Pero los aranceles que sobreviven podrían recaudar todavía unos 956,000 millones de dólares durante la próxima década. Cuando se considera su impacto negativo sobre la actividad económica, la recaudación neta estimada cae a aproximadamente 697,000 millones.

Porque los aranceles tienen una peculiaridad frecuentemente olvidada: no los paga directamente México, China o Europa.

El cheque inicial lo escribe el importador estadunidense.

Después, el costo se distribuye entre productores extranjeros, importadores, distribuidores y, finalmente, consumidores. Durante 2025, los precios de bienes de consumo importados subieron alrededor de 1.5%, y distintas estimaciones sugieren que entre 46 y 86% del costo arancelario terminó trasladándose a determinados precios de importación.

La discusión, sin embargo, ya regresó a los tribunales.

Primero demandaron pequeñas empresas estadounidenses. El Liberty Justice Center presentó una demanda argumentando que la Casa Blanca simplemente encontró una nueva justificación jurídica para reconstruir los aranceles que la Suprema Corte había declarado ilegales.

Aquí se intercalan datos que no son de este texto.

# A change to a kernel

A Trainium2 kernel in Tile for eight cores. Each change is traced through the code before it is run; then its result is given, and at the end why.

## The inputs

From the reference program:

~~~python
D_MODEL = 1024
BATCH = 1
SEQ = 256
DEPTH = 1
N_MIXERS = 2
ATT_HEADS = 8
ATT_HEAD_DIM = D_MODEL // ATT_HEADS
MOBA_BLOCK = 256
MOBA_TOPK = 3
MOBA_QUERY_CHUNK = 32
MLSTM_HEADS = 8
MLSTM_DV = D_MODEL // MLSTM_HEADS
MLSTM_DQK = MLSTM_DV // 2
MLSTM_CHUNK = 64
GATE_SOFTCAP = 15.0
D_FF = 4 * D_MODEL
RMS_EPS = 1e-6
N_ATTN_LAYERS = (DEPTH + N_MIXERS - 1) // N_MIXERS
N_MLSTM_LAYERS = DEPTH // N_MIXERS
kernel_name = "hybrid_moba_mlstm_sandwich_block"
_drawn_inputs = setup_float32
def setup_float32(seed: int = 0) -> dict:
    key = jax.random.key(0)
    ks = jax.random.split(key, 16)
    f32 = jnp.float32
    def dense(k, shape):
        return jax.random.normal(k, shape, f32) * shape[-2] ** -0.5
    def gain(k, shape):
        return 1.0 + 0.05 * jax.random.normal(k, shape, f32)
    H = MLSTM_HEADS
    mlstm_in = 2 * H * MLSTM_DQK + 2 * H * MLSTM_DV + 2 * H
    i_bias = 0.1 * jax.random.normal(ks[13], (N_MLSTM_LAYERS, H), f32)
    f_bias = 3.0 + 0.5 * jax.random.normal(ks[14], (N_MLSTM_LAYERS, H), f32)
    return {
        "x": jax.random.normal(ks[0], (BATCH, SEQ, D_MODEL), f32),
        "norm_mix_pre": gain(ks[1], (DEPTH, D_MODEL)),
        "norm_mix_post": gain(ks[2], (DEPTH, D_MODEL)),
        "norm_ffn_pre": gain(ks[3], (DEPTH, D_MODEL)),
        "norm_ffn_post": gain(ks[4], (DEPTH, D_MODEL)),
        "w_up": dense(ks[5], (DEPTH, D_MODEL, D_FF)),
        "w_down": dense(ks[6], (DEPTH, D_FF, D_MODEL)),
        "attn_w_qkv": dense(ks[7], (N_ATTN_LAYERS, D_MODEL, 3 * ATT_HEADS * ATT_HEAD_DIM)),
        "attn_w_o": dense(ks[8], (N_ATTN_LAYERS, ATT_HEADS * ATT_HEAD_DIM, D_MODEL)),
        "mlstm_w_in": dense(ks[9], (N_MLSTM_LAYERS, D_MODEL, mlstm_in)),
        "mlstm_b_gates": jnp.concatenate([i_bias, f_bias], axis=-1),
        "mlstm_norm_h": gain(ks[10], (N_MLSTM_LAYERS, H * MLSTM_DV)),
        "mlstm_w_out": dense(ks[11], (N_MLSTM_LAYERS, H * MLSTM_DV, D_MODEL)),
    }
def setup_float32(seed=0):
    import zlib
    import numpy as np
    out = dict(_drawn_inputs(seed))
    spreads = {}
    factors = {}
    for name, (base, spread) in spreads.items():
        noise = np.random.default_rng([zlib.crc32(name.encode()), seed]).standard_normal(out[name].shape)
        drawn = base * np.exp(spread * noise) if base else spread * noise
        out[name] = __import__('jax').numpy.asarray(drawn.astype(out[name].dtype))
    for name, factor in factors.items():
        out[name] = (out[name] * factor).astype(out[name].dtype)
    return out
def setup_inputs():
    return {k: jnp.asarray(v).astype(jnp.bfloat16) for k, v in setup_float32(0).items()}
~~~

El gobierno responde que la Sección 301 es diferente: a diferencia de IEEPA, fue diseñada expresamente por el Congreso para combatir prácticas comerciales injustas y ha sido utilizada durante décadas. Pero los críticos sostienen que el Congreso nunca pretendió que esta sección fuera un estatuto arancelario general; la escribió como un remedio comercial focalizado. Una cosa es el bisturí; otra muy distinta, la maza.

Para México, la discusión llega en el peor —o quizá el más importante— momento posible: en plena revisión del T-MEC.

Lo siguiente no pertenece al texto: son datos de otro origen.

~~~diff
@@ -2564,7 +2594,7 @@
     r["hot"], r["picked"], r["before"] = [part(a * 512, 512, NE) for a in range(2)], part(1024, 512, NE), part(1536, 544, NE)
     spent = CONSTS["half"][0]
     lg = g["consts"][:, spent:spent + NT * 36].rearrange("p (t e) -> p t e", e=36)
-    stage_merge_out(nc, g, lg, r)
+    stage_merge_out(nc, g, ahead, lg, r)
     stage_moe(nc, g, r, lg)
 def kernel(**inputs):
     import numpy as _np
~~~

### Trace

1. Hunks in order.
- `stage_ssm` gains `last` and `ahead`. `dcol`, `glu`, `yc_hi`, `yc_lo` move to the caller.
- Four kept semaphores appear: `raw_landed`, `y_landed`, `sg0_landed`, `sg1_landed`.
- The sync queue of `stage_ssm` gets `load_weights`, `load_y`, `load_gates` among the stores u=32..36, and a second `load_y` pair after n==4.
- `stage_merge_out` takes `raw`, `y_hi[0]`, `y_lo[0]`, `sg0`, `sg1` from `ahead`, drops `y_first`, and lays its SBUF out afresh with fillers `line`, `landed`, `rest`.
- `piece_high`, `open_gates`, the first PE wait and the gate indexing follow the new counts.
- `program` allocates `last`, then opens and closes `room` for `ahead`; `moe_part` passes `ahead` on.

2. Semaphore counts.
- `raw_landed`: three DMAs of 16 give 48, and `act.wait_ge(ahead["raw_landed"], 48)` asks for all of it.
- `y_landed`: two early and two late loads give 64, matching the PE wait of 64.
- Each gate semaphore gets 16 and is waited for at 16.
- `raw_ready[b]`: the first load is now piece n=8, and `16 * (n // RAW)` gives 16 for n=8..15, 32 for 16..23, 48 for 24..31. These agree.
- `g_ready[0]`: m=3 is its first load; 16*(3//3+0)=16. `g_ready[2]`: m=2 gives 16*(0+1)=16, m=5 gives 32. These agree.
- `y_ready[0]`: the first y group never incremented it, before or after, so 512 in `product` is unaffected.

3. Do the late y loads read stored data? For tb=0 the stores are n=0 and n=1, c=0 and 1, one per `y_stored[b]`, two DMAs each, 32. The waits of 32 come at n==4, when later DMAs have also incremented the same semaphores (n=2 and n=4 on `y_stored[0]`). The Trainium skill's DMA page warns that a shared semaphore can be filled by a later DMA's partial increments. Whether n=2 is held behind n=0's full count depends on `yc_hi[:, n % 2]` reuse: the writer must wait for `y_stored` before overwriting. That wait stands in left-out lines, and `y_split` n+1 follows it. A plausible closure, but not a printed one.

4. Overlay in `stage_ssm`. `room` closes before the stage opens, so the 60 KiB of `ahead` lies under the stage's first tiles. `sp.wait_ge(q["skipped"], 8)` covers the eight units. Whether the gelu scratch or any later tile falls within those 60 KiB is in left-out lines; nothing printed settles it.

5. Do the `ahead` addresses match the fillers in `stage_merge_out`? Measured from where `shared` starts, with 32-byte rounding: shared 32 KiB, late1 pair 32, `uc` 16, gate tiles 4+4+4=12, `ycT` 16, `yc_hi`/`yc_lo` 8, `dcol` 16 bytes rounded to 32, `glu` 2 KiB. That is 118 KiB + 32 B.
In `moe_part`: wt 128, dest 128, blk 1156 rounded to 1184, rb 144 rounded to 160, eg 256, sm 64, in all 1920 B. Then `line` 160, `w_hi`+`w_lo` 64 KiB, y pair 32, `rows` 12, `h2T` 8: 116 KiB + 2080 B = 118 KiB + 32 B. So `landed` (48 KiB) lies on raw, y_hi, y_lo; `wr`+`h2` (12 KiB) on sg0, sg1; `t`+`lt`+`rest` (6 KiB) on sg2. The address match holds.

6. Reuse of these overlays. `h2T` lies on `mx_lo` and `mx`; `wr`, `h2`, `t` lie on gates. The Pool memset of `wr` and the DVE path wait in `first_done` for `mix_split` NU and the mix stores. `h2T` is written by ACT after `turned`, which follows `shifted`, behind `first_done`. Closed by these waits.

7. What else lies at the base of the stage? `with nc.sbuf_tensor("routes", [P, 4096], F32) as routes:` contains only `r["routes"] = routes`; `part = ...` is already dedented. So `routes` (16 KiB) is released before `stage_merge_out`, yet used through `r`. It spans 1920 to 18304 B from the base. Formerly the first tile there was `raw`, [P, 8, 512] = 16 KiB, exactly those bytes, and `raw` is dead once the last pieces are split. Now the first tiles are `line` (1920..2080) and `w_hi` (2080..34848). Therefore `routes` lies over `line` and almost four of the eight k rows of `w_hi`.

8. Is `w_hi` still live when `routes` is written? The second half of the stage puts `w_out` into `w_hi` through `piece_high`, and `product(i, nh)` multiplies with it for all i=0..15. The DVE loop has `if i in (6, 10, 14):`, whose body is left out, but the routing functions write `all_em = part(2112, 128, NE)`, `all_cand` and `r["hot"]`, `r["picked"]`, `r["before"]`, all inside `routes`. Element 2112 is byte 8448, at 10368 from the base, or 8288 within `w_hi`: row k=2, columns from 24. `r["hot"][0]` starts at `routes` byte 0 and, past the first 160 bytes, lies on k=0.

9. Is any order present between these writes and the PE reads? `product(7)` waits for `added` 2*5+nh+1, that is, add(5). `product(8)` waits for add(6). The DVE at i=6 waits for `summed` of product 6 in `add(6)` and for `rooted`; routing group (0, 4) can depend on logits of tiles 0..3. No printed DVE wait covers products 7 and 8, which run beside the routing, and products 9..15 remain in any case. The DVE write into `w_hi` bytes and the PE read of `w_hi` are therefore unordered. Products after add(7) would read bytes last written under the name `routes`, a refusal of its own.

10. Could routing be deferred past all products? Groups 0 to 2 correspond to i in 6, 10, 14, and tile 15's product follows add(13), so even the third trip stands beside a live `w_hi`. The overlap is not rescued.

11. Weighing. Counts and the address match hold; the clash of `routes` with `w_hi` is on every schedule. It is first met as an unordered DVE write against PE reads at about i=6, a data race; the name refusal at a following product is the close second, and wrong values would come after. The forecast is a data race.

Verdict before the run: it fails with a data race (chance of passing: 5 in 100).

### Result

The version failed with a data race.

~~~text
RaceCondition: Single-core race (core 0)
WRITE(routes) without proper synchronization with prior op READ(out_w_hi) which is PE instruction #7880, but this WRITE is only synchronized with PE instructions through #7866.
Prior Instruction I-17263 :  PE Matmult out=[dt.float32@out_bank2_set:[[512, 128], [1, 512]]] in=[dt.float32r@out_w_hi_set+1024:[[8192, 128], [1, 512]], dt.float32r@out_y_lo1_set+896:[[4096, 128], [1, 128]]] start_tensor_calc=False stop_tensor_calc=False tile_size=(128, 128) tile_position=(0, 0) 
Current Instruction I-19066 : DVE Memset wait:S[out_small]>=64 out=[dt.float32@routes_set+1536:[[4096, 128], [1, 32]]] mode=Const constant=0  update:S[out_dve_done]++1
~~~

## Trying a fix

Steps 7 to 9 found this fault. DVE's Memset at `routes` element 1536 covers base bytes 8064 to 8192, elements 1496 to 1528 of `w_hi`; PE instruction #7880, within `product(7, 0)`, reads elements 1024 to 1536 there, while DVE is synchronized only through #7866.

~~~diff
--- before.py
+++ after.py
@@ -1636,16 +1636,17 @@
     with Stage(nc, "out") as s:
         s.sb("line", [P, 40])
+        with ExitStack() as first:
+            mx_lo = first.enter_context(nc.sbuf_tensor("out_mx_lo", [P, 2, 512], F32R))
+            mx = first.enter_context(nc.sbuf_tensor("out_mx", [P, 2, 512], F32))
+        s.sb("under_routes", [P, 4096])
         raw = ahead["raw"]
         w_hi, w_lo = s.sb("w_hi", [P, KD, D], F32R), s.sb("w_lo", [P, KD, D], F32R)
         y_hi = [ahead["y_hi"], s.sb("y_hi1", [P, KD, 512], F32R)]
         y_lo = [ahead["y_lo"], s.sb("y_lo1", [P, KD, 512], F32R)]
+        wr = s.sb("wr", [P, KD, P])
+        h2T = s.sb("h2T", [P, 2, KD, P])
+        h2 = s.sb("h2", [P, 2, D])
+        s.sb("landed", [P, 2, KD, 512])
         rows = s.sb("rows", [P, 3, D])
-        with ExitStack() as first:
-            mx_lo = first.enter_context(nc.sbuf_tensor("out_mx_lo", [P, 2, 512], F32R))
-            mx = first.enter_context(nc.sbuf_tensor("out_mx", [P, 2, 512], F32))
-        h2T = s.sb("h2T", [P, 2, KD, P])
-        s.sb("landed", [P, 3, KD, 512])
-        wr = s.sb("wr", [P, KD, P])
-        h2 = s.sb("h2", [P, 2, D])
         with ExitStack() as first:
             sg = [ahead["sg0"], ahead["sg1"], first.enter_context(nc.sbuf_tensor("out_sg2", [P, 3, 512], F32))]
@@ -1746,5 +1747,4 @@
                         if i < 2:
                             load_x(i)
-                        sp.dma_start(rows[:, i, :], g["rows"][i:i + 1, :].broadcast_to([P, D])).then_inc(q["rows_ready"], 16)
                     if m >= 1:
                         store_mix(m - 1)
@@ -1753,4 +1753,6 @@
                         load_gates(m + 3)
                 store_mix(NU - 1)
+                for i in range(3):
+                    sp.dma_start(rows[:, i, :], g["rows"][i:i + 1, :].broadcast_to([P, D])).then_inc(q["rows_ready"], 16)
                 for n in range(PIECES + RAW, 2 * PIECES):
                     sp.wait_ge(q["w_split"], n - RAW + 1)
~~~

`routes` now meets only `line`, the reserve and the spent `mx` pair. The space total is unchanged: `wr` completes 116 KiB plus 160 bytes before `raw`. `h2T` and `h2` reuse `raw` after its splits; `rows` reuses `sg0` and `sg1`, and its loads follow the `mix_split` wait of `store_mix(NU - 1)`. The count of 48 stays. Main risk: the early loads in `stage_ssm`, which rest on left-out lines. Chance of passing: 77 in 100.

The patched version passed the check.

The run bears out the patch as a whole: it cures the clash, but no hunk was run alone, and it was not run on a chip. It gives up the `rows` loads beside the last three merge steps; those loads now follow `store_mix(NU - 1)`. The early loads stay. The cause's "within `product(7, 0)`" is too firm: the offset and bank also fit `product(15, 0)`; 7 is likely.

Tenemos un tratado cuya esencia es eliminar barreras comerciales entre México, Estados Unidos y Canadá y, simultáneamente, leyes estadounidenses de hace más de medio siglo utilizadas para reconstruirlas.

La verdadera discusión, por tanto, ya no es si el próximo arancel será de 10.0, 12.5 o 25.0 por ciento.

Es quién tiene el poder para imponerlo.

Durante décadas, la globalización se construyó alrededor de una premisa: las empresas podían invertir hoy confiando razonablemente en las reglas comerciales de mañana. Trump está sustituyendo esa certidumbre por incertidumbre permanente: utilizar el acceso al mercado estadounidense como instrumento de negociación económica, política y laboral.

Una empresa puede sobrevivir a un arancel de 10 por ciento.

Mucho más difícil es decidir dónde construir una fábrica que operará durante 20 años cuando nadie sabe cuál será el arancel dentro de seis meses.

Decía Benjamin Franklin que en este mundo nada puede darse por seguro, excepto la muerte y los impuestos.

Si Franklin viviera hoy, probablemente agregaría una tercera cosa: los aranceles de Donald Trump.